## What you are asked to do
Return every line of the data below that includes the string "added".
START Given records
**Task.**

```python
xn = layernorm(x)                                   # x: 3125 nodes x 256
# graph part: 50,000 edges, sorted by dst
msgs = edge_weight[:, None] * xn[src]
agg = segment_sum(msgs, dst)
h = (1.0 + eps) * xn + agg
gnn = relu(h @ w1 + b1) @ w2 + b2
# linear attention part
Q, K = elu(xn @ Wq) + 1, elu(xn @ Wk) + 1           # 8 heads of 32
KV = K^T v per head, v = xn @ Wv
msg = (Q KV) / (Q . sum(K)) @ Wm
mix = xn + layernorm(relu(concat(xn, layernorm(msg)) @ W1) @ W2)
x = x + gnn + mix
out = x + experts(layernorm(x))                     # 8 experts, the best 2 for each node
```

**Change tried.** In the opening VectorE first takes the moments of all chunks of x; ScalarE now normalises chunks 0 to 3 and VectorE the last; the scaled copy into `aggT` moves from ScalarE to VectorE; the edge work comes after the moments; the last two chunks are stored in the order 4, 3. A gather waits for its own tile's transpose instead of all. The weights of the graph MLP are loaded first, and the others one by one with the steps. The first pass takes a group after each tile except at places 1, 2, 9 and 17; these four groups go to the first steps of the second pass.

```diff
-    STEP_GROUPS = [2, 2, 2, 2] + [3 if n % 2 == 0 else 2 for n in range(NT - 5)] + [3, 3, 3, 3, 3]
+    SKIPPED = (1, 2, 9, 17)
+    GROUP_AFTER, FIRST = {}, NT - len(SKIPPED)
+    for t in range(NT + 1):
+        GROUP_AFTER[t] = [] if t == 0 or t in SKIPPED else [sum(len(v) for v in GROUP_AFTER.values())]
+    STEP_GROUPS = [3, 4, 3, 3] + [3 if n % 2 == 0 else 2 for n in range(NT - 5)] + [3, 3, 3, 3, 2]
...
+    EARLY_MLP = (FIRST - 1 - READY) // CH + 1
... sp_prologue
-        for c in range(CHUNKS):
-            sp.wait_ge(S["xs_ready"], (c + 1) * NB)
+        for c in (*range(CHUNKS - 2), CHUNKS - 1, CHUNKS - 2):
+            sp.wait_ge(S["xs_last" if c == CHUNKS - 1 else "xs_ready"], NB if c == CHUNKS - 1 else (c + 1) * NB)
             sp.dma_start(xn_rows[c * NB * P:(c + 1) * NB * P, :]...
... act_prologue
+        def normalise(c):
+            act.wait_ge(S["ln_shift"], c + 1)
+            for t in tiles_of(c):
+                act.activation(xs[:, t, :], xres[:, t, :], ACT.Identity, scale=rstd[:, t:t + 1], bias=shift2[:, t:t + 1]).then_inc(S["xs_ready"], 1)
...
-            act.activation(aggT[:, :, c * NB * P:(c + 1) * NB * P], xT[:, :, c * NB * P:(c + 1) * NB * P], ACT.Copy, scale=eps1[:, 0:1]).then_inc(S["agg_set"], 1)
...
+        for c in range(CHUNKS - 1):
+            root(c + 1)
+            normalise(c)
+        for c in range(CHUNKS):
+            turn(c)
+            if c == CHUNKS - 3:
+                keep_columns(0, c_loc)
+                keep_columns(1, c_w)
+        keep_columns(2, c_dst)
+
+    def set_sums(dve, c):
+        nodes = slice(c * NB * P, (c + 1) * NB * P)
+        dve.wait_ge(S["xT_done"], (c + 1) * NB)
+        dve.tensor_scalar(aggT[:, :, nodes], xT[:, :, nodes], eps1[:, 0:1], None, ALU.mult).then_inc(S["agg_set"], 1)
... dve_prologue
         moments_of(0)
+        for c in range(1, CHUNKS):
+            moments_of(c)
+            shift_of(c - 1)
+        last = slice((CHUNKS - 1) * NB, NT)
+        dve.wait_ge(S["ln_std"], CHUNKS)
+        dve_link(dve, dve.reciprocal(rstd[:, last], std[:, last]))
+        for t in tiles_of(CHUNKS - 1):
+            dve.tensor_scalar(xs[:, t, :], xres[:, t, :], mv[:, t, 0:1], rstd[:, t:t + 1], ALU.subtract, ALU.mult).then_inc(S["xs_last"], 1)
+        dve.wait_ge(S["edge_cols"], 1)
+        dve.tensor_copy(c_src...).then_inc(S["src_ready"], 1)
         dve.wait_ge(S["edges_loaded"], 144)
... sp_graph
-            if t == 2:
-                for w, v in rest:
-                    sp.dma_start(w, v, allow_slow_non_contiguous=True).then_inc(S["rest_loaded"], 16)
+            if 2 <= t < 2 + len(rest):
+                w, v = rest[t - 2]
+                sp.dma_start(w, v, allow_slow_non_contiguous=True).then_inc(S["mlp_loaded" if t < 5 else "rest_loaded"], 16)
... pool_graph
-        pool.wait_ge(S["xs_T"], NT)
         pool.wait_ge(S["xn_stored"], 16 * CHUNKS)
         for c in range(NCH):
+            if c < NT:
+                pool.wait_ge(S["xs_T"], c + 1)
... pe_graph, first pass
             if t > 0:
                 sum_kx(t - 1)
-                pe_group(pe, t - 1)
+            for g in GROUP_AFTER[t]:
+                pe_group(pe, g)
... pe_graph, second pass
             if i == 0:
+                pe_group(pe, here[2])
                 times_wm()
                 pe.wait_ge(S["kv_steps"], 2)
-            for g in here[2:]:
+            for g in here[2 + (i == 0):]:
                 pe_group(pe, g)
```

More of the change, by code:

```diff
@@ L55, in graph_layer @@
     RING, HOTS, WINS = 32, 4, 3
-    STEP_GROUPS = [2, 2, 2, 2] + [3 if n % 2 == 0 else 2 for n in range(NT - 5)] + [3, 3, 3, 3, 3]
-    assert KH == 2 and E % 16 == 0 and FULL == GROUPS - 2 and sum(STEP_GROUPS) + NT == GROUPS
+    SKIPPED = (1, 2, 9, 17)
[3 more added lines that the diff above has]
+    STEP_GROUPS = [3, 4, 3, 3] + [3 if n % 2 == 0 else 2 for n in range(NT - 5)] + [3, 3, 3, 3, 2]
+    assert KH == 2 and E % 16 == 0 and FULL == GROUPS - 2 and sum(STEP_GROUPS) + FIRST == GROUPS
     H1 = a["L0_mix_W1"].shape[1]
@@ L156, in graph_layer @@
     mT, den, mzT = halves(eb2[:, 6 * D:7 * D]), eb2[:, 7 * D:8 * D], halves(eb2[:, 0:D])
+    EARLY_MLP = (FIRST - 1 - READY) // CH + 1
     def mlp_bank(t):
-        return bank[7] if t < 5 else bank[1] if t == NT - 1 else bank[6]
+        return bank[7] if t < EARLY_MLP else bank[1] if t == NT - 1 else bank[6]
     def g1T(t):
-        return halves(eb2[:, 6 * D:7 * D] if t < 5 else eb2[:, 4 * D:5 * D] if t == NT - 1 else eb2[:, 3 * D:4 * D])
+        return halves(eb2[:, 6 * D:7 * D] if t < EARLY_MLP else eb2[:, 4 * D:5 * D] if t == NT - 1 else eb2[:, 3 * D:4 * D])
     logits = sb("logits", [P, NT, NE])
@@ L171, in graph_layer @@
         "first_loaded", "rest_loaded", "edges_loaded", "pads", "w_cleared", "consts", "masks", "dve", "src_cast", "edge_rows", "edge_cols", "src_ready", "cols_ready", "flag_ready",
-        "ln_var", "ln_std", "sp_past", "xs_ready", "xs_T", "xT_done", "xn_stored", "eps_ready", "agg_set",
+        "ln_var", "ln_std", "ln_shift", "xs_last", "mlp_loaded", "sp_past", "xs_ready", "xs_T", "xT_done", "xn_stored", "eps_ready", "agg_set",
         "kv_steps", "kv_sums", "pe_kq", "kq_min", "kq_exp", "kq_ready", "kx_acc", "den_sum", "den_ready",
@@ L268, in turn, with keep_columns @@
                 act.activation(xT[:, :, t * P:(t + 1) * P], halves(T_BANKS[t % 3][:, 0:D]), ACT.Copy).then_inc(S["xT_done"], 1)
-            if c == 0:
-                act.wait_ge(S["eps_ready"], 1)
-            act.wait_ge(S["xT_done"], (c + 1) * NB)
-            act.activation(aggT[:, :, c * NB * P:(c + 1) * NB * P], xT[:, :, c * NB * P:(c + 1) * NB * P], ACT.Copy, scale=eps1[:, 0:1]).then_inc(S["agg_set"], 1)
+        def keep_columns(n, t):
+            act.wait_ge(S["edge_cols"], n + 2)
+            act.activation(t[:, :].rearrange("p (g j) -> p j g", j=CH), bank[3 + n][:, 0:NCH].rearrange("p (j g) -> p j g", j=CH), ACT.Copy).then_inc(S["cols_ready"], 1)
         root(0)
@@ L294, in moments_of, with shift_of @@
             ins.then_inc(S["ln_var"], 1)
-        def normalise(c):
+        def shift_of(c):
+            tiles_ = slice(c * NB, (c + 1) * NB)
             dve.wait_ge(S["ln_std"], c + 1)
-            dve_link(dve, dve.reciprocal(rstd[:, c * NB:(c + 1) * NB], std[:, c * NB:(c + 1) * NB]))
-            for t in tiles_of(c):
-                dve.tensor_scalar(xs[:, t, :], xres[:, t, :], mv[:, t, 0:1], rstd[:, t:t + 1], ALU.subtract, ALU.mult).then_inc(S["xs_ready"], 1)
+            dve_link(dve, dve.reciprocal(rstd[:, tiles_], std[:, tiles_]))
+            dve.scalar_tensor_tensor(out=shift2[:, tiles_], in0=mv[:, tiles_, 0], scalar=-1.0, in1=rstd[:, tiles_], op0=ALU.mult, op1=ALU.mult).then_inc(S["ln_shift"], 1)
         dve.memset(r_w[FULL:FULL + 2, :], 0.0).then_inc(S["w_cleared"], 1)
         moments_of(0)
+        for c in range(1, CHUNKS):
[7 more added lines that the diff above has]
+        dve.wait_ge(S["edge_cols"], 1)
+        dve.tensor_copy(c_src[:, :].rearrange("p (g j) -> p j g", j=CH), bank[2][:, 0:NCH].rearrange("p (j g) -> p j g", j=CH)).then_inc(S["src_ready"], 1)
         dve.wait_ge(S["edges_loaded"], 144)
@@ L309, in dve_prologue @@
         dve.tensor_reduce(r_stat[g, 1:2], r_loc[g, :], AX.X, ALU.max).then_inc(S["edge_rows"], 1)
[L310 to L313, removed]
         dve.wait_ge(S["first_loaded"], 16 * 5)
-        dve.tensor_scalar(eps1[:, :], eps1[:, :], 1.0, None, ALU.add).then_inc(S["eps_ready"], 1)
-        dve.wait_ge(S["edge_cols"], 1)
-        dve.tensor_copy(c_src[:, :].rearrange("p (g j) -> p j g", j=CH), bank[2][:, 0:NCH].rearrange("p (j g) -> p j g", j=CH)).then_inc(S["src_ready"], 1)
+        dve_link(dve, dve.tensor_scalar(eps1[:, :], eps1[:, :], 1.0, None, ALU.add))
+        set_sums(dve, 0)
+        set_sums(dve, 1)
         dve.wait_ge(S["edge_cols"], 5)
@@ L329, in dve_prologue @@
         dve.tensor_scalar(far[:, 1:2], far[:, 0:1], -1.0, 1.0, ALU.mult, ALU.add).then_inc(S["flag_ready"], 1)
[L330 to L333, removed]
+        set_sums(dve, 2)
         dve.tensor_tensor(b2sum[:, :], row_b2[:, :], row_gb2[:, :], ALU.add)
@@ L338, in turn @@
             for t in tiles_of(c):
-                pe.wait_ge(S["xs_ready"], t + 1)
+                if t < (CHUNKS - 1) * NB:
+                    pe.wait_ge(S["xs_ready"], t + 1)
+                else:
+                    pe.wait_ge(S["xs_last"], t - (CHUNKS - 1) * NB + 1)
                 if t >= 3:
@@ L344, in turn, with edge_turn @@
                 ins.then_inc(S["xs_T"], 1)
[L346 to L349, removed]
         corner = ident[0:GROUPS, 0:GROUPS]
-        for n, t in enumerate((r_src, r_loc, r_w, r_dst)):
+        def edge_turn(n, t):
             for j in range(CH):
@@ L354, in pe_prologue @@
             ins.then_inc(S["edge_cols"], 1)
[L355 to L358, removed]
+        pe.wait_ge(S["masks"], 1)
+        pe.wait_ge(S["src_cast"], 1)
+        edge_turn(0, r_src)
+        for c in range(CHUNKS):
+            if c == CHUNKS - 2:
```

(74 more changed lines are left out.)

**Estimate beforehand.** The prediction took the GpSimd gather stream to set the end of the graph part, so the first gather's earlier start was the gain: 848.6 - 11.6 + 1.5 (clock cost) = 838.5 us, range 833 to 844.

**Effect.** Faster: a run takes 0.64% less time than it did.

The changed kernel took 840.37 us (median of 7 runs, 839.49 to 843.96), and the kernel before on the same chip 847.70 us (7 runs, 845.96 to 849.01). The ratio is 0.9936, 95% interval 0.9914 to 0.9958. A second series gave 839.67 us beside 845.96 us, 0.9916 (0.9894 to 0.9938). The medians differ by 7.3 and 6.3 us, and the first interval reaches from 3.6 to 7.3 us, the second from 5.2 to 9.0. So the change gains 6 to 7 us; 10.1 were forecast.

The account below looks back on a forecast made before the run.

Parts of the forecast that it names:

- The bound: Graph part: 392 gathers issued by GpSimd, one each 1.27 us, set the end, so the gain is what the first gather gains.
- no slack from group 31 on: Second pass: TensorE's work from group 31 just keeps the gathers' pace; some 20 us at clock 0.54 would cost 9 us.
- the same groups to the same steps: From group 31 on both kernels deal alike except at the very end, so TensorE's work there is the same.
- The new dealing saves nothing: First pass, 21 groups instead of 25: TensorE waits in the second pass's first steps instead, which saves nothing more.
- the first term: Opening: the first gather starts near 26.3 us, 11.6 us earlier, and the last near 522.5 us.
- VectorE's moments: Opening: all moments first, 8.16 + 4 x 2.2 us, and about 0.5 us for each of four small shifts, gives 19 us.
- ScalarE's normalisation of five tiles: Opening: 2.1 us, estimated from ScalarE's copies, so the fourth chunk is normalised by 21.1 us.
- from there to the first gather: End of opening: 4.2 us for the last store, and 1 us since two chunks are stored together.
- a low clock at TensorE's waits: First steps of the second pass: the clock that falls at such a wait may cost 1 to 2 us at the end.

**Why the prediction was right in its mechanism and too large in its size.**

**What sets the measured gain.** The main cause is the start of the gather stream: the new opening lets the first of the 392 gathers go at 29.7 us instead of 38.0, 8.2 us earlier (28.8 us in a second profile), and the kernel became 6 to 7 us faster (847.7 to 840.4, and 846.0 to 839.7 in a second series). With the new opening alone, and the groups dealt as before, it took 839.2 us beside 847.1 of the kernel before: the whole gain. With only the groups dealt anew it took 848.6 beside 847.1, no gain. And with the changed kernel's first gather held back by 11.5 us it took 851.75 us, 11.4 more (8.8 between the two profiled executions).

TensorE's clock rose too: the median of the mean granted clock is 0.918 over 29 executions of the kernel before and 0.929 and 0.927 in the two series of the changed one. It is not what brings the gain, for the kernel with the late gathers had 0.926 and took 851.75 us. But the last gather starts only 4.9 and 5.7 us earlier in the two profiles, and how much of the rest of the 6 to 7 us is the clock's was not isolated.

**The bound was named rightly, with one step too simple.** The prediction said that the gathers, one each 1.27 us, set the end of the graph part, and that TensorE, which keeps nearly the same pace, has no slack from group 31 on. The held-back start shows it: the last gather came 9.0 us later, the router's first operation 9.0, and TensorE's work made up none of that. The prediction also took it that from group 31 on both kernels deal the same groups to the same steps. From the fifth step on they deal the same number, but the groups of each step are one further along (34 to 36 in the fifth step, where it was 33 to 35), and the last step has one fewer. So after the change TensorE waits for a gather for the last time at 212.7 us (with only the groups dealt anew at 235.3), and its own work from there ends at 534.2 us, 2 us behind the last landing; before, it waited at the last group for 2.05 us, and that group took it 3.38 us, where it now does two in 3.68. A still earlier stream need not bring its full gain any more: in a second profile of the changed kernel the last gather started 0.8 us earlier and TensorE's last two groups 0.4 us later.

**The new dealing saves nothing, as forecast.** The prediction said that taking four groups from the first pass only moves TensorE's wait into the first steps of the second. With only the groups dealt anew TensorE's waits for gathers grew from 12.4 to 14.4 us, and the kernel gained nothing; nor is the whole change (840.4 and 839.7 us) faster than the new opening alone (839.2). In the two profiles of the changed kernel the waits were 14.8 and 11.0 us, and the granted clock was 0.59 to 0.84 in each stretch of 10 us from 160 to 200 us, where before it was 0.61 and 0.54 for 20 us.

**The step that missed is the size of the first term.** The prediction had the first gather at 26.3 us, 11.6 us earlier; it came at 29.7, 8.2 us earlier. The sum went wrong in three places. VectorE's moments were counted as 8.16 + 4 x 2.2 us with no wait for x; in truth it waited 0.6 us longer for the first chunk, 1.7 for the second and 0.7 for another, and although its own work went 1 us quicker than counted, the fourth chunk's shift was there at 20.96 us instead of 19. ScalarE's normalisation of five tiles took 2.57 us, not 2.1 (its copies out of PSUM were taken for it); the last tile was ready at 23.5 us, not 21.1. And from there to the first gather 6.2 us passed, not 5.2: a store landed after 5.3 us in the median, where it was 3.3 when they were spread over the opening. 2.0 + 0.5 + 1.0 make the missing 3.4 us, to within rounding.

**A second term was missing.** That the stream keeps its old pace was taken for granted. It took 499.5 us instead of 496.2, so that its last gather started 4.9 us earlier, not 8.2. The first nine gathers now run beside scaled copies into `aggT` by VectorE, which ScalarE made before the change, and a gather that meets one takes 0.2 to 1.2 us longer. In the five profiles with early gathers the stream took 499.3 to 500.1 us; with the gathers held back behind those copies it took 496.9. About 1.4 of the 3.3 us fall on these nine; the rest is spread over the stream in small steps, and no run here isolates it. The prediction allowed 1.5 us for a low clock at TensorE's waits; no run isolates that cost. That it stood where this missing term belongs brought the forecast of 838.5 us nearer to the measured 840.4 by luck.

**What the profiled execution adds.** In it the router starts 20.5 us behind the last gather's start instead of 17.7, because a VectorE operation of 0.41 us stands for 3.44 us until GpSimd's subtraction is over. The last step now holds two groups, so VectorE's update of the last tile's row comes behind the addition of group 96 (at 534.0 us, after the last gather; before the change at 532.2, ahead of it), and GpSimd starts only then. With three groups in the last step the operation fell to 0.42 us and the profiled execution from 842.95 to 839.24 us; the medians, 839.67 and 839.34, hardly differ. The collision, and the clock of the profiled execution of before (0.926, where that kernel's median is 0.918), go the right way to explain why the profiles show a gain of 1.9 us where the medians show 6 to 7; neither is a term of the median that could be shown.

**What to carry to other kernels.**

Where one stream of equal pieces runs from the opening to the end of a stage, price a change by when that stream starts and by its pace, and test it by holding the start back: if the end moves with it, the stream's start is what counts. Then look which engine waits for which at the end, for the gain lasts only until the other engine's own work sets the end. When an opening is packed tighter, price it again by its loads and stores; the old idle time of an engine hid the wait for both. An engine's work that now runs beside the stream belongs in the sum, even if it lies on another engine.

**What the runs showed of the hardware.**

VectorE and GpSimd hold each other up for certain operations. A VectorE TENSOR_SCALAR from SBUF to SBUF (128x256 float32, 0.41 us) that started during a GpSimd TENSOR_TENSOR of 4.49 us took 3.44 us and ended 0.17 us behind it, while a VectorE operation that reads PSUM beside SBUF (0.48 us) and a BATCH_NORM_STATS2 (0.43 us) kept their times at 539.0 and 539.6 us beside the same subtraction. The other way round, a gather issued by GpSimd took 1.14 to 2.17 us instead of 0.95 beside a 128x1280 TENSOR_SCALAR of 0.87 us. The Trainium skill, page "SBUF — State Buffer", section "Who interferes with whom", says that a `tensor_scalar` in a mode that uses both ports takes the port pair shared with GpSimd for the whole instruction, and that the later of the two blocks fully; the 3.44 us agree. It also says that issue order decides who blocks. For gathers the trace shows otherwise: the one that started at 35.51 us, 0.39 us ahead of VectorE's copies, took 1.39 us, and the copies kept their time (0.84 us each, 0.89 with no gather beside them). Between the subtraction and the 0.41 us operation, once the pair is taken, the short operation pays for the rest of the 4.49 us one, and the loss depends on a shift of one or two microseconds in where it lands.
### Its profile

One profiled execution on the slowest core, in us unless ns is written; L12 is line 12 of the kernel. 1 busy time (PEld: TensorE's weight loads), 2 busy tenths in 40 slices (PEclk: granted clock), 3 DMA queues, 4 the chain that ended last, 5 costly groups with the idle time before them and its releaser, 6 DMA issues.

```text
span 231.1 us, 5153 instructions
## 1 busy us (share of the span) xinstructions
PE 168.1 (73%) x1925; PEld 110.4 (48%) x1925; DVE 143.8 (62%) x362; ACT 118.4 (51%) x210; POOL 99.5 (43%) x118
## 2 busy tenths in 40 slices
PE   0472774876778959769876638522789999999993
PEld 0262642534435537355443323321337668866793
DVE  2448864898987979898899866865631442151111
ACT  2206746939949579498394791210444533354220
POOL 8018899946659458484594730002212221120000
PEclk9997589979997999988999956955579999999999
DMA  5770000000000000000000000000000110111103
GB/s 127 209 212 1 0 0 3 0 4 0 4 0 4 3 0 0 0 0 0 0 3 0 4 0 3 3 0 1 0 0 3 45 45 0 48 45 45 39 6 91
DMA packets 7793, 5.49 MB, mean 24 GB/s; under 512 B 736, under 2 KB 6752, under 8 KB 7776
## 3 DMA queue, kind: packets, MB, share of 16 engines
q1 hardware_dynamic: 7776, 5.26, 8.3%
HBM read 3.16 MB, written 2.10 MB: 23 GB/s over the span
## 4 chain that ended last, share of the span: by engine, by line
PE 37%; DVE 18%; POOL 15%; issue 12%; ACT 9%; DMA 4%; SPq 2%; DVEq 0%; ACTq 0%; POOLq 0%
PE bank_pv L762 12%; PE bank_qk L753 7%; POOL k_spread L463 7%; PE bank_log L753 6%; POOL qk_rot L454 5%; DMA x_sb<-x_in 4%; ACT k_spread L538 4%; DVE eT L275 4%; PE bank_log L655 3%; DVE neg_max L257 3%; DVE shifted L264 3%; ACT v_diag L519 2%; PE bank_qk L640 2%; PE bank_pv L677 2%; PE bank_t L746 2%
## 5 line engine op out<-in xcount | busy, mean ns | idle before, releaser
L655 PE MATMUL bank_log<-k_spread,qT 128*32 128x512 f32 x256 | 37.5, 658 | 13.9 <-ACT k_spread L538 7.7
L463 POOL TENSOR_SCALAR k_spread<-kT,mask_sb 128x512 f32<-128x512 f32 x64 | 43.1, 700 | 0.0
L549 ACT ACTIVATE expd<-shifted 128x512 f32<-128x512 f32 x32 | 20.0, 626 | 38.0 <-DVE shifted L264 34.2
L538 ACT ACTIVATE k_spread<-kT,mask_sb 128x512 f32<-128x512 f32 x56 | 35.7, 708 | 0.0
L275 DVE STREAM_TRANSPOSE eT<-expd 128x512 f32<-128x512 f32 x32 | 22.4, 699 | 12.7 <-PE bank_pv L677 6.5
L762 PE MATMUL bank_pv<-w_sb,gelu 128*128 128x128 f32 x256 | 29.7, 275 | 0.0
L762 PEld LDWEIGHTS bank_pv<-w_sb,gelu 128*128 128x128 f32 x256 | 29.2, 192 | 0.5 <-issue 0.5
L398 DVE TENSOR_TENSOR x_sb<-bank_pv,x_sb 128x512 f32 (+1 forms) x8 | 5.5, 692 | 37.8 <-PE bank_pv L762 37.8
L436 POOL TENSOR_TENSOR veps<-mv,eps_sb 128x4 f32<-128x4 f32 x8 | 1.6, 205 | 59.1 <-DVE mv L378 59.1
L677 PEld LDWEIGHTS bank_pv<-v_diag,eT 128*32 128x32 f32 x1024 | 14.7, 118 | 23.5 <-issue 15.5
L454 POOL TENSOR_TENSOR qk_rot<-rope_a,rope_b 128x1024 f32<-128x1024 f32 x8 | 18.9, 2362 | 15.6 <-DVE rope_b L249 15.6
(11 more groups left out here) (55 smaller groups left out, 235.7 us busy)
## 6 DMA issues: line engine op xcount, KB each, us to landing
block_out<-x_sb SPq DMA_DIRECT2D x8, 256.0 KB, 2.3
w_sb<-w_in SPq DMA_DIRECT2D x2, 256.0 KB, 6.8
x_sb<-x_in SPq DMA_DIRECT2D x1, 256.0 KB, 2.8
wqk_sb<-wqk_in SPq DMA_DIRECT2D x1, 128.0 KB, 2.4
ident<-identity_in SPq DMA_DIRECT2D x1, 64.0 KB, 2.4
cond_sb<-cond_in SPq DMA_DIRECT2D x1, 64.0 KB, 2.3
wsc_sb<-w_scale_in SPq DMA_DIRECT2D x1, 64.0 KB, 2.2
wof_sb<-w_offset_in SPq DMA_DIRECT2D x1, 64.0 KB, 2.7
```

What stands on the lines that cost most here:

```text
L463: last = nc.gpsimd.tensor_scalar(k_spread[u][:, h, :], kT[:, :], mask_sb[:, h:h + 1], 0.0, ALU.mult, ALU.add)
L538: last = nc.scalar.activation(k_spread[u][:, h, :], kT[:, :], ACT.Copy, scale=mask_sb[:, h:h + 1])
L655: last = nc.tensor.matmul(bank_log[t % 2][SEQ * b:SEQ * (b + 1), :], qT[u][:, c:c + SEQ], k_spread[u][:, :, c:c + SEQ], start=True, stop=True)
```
END Given records
## Exercise result
[3 more added lines that the diff above has]
[7 more added lines that the diff above has]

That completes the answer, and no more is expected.